EAANet: Efficient Attention Augmented Convolutional Networks
This work addresses efficiency bottlenecks in computer vision models for researchers and practitioners, but it is incremental as it builds on existing hybrid architectures.
The paper tackles the high computational and memory complexity of self-attention in hybrid convolutional networks by proposing EAANet, which incorporates efficient self-attention mechanisms, resulting in performance improvements over AA-Net and ResNet18 and better scalability with high-resolution images.
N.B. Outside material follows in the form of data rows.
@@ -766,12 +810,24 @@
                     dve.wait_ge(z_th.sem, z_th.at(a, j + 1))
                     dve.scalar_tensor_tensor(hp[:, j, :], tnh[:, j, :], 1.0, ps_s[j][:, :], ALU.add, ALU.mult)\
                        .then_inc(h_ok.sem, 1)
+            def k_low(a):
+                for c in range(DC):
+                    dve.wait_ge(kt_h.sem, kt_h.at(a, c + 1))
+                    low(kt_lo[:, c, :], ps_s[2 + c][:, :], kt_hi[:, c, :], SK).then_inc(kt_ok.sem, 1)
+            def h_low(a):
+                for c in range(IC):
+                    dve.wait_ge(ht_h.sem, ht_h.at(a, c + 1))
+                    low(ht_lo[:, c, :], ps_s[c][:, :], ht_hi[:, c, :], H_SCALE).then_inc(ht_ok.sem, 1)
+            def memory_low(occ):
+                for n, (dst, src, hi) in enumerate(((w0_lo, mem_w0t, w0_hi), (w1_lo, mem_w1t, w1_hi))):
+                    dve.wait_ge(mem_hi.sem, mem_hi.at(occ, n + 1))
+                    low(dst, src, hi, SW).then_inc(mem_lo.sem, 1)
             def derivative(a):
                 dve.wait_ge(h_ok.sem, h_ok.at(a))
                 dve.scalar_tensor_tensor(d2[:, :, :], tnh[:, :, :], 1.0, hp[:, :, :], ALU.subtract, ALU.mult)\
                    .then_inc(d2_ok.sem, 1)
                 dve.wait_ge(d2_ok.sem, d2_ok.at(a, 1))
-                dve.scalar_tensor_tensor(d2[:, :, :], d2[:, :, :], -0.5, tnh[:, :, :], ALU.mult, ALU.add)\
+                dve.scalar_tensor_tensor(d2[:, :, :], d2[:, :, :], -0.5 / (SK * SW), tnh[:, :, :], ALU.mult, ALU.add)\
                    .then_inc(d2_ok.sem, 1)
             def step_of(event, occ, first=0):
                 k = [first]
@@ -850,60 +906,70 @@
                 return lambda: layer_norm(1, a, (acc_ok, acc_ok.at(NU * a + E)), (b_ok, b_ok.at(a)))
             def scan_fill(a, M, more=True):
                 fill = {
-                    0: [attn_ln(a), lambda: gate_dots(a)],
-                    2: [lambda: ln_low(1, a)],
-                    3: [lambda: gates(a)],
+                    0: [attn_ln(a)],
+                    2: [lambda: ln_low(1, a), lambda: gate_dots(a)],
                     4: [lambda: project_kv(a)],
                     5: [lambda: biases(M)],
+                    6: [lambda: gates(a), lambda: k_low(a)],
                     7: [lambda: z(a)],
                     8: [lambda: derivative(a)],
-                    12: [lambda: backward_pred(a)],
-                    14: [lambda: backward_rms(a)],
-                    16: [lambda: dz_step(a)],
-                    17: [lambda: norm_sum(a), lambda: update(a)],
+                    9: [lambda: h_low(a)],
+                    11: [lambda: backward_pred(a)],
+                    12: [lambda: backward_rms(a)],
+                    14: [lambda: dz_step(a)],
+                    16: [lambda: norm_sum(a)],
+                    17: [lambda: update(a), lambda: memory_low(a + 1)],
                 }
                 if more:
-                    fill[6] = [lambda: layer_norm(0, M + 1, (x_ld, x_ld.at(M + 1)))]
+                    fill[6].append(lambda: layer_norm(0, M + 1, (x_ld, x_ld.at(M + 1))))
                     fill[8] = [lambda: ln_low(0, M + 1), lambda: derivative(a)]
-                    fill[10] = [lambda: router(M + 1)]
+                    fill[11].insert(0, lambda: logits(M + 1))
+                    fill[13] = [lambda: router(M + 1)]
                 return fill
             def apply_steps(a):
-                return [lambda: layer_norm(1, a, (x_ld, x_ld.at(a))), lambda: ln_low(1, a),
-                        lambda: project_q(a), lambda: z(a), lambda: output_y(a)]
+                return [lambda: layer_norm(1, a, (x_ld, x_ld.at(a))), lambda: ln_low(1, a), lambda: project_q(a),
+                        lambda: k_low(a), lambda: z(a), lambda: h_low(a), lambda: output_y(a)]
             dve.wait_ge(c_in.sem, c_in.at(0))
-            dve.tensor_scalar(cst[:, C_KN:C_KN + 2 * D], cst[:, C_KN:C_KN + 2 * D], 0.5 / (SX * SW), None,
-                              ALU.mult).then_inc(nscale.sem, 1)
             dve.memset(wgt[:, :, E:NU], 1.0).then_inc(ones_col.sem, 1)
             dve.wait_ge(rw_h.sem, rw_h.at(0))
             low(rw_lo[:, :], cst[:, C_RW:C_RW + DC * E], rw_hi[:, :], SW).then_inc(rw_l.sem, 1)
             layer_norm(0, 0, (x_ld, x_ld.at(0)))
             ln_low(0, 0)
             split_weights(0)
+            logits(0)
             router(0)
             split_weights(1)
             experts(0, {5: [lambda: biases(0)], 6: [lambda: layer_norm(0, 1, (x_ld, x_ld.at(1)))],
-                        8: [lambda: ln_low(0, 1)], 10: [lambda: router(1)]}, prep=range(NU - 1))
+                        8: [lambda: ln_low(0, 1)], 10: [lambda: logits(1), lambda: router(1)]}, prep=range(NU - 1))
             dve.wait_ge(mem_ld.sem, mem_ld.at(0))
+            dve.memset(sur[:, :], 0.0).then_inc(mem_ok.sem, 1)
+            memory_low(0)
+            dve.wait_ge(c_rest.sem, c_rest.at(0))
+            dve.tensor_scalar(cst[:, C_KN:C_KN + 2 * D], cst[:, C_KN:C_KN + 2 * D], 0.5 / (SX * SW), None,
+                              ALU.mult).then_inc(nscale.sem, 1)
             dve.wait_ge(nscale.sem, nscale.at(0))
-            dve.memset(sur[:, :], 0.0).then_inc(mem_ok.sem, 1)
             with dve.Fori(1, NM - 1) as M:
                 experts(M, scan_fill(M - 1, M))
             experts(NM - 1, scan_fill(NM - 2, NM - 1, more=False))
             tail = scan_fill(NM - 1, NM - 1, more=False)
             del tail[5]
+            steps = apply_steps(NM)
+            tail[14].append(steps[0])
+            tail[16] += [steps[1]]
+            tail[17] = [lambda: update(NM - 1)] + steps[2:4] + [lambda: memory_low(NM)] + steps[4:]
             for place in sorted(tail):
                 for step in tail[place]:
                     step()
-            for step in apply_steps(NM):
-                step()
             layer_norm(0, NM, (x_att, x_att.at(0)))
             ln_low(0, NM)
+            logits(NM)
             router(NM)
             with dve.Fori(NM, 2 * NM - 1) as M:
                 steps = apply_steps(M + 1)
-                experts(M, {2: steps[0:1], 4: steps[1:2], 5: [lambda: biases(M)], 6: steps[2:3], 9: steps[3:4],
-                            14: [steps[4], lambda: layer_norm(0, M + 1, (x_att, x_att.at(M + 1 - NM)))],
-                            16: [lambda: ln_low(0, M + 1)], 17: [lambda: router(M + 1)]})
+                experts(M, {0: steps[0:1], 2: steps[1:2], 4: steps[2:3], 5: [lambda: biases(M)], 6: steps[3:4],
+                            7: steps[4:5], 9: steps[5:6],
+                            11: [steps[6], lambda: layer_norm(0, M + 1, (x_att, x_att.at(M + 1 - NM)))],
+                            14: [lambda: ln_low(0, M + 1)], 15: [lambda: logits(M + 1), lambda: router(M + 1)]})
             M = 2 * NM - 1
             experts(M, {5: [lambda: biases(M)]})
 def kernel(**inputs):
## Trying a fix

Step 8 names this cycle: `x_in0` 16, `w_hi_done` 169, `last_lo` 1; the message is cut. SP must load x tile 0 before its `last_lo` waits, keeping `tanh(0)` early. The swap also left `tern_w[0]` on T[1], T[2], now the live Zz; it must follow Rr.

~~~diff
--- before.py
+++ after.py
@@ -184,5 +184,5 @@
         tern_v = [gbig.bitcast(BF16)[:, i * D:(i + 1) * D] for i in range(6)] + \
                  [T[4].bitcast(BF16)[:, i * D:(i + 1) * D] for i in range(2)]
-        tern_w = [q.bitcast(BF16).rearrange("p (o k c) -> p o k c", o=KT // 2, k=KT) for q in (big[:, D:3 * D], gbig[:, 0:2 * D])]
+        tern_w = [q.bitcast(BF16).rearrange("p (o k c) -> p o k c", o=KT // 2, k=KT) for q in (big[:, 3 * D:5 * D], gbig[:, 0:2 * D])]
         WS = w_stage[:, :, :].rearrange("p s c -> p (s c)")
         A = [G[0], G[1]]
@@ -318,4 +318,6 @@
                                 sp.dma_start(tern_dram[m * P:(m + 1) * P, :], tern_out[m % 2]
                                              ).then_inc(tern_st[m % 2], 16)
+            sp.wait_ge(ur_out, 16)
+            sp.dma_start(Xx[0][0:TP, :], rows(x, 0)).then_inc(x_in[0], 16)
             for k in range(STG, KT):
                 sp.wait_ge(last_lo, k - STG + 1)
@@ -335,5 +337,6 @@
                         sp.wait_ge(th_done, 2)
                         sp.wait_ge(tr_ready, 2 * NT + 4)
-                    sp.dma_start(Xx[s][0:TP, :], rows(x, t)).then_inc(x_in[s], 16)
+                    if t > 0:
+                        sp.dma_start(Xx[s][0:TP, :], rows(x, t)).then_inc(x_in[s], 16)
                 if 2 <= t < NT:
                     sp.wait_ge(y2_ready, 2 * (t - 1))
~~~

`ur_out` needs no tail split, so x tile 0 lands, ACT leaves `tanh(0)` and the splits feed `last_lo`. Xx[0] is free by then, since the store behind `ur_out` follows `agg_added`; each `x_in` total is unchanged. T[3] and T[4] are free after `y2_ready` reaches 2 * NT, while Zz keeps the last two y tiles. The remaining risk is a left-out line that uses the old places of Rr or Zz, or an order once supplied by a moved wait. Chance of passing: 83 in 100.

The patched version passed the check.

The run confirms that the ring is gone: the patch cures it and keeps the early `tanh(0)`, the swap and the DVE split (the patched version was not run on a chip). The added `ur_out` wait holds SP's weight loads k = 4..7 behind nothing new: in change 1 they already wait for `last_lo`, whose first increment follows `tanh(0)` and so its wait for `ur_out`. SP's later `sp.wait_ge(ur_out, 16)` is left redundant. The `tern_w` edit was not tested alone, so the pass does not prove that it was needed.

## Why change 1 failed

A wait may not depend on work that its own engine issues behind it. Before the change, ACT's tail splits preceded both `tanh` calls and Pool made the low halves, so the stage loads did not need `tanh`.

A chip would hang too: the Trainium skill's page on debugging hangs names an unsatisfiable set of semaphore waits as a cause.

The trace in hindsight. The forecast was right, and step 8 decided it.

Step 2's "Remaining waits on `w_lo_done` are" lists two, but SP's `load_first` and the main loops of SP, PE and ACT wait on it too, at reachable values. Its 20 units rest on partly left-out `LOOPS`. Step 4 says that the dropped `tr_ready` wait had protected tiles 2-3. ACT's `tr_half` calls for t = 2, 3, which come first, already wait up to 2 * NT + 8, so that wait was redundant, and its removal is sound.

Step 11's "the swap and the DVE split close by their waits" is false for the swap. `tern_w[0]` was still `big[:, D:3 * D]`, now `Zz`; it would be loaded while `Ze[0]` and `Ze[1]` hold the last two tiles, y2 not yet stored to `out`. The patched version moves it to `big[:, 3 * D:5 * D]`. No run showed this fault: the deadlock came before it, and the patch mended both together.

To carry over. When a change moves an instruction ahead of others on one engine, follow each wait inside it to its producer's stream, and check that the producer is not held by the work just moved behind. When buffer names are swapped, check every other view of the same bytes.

Humans can effectively find salient regions in complex scenes. Self-attention mechanisms were introduced into Computer Vision (CV) to achieve this. Attention Augmented Convolutional Network (AANet) is a mixture of convolution and self-attention, which increases the accuracy of a typical ResNet. However, The complexity of self-attention is O(n2) in terms of computation and memory usage with respect to the number of input tokens. In this project, we propose EAANet: Efficient Attention Augmented Convolutional Networks, which incorporates efficient self-attention mechanisms in a convolution and self-attention hybrid architecture to reduce the model's memory footprint. Our best model show performance improvement over AA-Net and ResNet18. We also explore different methods to augment Convolutional Network with self-attention mechanisms and show the difficulty of training those methods compared to ResNet. Finally, we show that augmenting efficient self-attention mechanisms with ResNet scales better with input size than normal self-attention mechanisms. Therefore, our EAANet is more capable of working with high-resolution images.